* 7-day repo rate falls 2.16 bps to 3.3338 pct
* PBOC drains weekly net 40 billion yuan via OMOs
* But dealers said little impact on money market
By Pete Sweeney and Chen Yixin
SHANGHAI, Nov 29 China's money rates held firm
on Thursday as the People's Bank of China's (PBOC) slight drain
of funds for the week through open market operations kept money
supply in a stable balance.
China's central bank injected 214 billion yuan ($34.36
billion) into the money markets through reverse bond repurchase
agreements this week.
Including maturing bonds and reverse repos, this meant the
bank drained a marginal net 40 billion yuan from the market for
Dealers said small drains of funds had little impact on
borrowing conditions, and pointed to high levels of fiscal
deposits as keeping fund supply loose.
A Reuters analysis shows that the Ministry of Finance is
likely to pump a record high 1.6 trillion yuan into the system
in the last two months of this year through the transfer of tax
revenues out of the central bank and into commercial banks.
"There is little change today in the money situation. My
feeling is the central bank's slight drain of funds is a signal
that it wants to keep money supply stable," said a dealer at an
Asian bank in Shanghai.
Dealers added that willingness to lend funds had decreased
slightly because of a spike in money demand at the month-end.
The benchmark weighted-average seven-day bond repurchase
rate dipped 2.16 basis points to 3.3338 percent
from 3.3554 percent at the close on Wednesday.
The 14-day repo rate rose slightly to 3.4276
percent from 3.3609 percent, and the one-day repo rate
inched down to 2.3223 percent from 2.3262 percent.

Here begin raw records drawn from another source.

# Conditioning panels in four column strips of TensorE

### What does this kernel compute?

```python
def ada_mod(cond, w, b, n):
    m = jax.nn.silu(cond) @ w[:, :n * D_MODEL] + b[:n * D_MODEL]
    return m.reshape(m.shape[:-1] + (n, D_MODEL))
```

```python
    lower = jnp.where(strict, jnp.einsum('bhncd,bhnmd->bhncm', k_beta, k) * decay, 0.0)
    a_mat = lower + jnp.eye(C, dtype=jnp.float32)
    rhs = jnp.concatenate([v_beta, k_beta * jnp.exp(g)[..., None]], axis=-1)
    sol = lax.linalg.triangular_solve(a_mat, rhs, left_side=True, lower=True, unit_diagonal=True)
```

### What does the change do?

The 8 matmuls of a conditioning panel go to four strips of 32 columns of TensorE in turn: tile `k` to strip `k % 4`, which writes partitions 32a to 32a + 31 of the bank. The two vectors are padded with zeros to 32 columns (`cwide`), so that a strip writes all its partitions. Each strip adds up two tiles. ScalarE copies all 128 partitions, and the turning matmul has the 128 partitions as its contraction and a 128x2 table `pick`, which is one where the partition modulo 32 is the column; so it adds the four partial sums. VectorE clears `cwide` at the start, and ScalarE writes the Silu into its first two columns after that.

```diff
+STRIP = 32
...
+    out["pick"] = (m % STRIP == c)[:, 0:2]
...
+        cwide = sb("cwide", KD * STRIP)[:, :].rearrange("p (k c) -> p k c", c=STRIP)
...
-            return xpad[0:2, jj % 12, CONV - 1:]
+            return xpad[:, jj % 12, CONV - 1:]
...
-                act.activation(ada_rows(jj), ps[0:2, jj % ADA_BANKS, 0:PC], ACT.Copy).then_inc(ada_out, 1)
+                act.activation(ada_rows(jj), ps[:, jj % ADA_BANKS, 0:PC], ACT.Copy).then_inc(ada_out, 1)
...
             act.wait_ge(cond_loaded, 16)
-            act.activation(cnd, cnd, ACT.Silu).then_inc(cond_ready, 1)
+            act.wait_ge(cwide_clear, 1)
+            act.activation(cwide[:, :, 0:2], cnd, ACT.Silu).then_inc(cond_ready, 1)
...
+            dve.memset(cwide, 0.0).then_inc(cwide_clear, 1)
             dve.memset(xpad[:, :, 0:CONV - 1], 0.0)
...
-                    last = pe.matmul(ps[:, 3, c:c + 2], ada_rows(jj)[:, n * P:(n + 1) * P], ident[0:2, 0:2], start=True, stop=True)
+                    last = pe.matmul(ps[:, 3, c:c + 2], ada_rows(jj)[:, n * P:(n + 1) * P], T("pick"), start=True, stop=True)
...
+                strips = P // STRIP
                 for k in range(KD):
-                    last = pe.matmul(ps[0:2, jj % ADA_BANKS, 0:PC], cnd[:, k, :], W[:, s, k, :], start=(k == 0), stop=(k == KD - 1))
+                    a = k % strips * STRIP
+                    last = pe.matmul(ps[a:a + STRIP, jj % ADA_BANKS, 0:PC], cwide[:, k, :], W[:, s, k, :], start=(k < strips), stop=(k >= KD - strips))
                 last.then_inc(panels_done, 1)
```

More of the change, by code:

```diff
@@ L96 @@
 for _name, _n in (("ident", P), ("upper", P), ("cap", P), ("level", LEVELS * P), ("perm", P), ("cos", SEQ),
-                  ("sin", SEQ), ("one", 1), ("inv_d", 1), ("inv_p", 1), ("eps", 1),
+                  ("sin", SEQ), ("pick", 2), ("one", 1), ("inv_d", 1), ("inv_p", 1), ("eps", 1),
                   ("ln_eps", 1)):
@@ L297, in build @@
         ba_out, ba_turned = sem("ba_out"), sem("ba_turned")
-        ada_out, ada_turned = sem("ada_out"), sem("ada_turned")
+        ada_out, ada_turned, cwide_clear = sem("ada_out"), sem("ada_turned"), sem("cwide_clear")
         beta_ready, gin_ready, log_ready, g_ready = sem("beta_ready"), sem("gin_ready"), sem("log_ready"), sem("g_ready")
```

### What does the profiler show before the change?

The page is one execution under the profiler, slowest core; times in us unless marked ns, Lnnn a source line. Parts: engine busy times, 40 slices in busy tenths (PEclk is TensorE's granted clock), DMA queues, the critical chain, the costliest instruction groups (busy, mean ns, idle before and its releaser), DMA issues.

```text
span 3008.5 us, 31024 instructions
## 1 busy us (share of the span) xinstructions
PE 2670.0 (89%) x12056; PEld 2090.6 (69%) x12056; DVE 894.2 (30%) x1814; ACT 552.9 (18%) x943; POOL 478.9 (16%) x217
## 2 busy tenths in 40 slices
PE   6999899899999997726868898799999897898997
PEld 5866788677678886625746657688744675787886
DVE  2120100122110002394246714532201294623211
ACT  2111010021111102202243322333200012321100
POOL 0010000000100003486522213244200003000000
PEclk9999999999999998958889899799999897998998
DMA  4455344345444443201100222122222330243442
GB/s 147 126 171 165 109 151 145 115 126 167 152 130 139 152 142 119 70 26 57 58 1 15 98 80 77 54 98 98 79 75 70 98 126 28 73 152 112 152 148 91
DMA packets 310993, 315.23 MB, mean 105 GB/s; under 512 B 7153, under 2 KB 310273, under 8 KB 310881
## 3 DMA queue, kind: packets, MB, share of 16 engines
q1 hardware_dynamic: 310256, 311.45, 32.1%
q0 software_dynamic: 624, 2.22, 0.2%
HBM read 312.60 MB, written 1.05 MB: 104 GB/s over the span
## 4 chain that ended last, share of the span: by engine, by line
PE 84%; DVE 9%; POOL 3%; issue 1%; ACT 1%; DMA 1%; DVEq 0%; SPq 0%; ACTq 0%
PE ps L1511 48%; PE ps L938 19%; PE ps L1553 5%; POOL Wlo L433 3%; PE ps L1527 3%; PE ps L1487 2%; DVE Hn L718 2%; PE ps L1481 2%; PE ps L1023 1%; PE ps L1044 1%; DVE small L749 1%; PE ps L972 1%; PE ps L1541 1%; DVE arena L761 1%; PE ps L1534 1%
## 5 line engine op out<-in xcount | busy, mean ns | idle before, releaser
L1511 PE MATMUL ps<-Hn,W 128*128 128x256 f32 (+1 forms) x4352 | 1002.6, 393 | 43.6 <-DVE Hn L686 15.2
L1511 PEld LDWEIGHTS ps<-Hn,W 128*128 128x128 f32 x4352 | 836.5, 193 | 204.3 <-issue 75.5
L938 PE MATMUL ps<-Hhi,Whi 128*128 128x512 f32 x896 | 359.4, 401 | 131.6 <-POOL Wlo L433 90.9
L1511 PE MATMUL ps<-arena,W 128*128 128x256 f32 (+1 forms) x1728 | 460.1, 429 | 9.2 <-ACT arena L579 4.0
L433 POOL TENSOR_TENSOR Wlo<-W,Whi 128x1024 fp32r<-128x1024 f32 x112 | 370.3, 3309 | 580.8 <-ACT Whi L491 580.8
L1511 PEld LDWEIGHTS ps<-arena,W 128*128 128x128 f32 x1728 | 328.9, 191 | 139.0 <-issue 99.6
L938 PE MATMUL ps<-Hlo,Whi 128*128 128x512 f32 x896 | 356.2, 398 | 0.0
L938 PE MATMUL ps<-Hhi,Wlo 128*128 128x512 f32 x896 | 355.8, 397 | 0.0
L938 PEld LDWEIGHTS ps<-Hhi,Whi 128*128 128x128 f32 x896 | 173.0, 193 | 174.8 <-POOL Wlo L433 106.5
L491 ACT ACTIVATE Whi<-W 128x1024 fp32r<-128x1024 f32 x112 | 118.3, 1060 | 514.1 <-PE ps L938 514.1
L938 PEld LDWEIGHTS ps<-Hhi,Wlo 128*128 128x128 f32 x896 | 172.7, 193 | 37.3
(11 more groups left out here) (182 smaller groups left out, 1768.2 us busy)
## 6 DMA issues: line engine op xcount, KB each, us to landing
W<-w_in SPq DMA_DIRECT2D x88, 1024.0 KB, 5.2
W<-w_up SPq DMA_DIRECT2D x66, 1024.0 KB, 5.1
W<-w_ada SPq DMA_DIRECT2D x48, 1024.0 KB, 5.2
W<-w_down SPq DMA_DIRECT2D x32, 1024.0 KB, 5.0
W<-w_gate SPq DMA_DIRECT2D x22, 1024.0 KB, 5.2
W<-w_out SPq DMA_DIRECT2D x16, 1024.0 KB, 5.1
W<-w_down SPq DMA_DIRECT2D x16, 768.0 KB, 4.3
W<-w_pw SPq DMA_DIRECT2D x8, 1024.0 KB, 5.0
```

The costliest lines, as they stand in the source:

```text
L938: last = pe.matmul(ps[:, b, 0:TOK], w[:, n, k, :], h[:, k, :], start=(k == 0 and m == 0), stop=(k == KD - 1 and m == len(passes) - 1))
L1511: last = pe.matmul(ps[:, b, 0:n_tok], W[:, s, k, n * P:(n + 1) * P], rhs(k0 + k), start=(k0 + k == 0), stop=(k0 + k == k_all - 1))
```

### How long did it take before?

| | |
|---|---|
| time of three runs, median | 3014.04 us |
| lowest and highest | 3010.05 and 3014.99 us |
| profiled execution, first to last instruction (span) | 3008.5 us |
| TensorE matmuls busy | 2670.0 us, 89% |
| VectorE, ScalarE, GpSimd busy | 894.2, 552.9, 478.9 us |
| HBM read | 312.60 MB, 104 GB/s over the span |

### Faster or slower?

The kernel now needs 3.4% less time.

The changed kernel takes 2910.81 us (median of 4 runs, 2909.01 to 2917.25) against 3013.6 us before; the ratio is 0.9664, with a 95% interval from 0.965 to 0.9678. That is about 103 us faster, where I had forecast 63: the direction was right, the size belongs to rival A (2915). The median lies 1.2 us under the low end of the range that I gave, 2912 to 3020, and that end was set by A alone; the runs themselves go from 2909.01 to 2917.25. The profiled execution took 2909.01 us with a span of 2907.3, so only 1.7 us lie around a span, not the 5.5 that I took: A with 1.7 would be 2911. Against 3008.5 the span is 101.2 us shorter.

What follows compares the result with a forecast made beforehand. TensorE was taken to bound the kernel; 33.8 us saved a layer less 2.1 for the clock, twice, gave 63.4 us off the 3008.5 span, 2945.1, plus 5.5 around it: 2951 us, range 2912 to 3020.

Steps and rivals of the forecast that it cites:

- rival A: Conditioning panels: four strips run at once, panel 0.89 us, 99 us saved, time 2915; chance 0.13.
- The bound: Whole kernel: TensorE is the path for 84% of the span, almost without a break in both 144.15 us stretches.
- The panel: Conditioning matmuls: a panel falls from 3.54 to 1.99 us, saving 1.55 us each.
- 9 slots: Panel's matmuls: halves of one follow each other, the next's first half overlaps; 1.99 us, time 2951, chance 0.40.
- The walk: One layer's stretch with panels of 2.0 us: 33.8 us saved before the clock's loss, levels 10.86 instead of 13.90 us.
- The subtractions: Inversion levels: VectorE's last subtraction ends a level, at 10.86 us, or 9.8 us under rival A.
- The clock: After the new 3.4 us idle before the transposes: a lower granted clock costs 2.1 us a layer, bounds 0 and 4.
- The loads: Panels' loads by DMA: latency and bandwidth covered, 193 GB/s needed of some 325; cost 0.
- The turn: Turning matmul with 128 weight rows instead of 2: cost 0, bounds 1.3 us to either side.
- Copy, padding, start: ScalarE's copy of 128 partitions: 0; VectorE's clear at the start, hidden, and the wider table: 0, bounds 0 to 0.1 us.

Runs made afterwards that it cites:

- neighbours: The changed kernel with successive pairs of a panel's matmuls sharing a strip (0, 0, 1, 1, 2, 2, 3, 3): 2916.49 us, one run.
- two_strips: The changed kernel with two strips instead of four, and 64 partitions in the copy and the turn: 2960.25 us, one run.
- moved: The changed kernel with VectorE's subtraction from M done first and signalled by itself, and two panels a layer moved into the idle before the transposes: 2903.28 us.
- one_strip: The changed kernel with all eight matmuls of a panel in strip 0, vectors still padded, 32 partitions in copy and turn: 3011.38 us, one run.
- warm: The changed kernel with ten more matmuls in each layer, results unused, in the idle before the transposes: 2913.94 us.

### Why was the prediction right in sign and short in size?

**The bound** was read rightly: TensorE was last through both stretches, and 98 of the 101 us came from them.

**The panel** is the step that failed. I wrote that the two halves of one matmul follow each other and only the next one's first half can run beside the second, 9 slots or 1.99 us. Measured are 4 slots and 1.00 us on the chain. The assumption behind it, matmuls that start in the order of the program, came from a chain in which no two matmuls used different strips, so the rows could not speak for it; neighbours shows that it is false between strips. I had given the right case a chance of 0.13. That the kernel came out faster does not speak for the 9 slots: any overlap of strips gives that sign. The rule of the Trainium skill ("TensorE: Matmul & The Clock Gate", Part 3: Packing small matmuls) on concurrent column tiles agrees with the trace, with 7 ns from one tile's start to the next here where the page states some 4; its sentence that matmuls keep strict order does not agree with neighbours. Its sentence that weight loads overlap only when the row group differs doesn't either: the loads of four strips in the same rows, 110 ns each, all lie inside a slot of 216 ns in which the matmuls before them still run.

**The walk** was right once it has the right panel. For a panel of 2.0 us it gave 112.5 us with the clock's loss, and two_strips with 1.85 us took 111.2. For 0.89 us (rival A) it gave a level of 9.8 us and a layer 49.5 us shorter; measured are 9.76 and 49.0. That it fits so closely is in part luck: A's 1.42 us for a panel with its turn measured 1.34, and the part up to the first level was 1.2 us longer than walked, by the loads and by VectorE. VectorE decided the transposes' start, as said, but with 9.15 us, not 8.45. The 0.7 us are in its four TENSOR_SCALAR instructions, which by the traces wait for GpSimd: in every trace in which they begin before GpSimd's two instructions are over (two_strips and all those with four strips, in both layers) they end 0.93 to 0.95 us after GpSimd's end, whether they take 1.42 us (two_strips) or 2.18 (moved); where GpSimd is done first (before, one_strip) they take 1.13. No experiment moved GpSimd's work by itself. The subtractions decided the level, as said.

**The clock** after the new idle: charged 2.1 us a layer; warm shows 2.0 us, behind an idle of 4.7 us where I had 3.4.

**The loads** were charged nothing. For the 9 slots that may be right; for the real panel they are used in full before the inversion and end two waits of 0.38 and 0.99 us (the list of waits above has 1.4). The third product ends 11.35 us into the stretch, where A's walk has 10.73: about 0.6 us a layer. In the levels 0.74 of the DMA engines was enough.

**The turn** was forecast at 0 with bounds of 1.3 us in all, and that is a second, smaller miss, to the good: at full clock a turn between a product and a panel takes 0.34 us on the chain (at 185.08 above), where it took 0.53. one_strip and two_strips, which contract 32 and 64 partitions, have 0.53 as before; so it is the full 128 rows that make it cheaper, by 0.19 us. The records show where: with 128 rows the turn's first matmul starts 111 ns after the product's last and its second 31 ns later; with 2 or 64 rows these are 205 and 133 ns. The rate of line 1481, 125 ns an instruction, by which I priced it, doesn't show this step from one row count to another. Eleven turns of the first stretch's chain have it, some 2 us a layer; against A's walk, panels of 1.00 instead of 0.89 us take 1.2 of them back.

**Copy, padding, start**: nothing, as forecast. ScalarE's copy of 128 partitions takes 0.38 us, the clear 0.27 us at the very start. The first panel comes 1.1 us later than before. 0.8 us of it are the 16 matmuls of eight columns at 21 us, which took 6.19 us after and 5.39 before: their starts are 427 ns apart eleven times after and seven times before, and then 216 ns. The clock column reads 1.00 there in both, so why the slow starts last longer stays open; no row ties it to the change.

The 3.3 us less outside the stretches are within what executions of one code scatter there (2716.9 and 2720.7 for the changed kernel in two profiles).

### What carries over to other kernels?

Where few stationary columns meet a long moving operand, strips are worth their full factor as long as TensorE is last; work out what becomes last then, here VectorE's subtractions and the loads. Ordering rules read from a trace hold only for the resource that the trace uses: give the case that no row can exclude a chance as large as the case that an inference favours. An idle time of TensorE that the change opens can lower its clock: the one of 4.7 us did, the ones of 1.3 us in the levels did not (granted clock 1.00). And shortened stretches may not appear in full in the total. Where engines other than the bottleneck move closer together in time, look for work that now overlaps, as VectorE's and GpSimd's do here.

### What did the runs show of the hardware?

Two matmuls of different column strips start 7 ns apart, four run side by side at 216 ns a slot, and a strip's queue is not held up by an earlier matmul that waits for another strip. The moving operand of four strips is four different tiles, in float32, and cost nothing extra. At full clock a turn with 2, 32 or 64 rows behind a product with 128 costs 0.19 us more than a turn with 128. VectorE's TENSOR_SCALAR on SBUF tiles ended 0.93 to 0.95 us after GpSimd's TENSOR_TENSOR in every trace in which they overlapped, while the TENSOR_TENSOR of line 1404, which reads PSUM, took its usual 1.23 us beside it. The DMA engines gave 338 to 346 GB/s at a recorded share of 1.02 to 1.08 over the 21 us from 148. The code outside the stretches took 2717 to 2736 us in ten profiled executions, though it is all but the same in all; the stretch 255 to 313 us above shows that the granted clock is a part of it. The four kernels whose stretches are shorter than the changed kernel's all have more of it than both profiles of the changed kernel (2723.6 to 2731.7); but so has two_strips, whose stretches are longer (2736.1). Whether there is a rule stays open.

In the bond market, interest rate swaps (IRS) were also
little changed. One-year IRS was at 3.34 percent by
midday, down slightly from Wednesday's close of 3.35 percent,
while the benchmark five-year IRS dipped to 3.59
percent from 3.61 percent.
Current Prev close Change
7-day repo 3.3338 3.3554 - 2.16
7-day SHIBOR 3.3408 3.3617 - 2.09
Note: Repo rate is weighted average.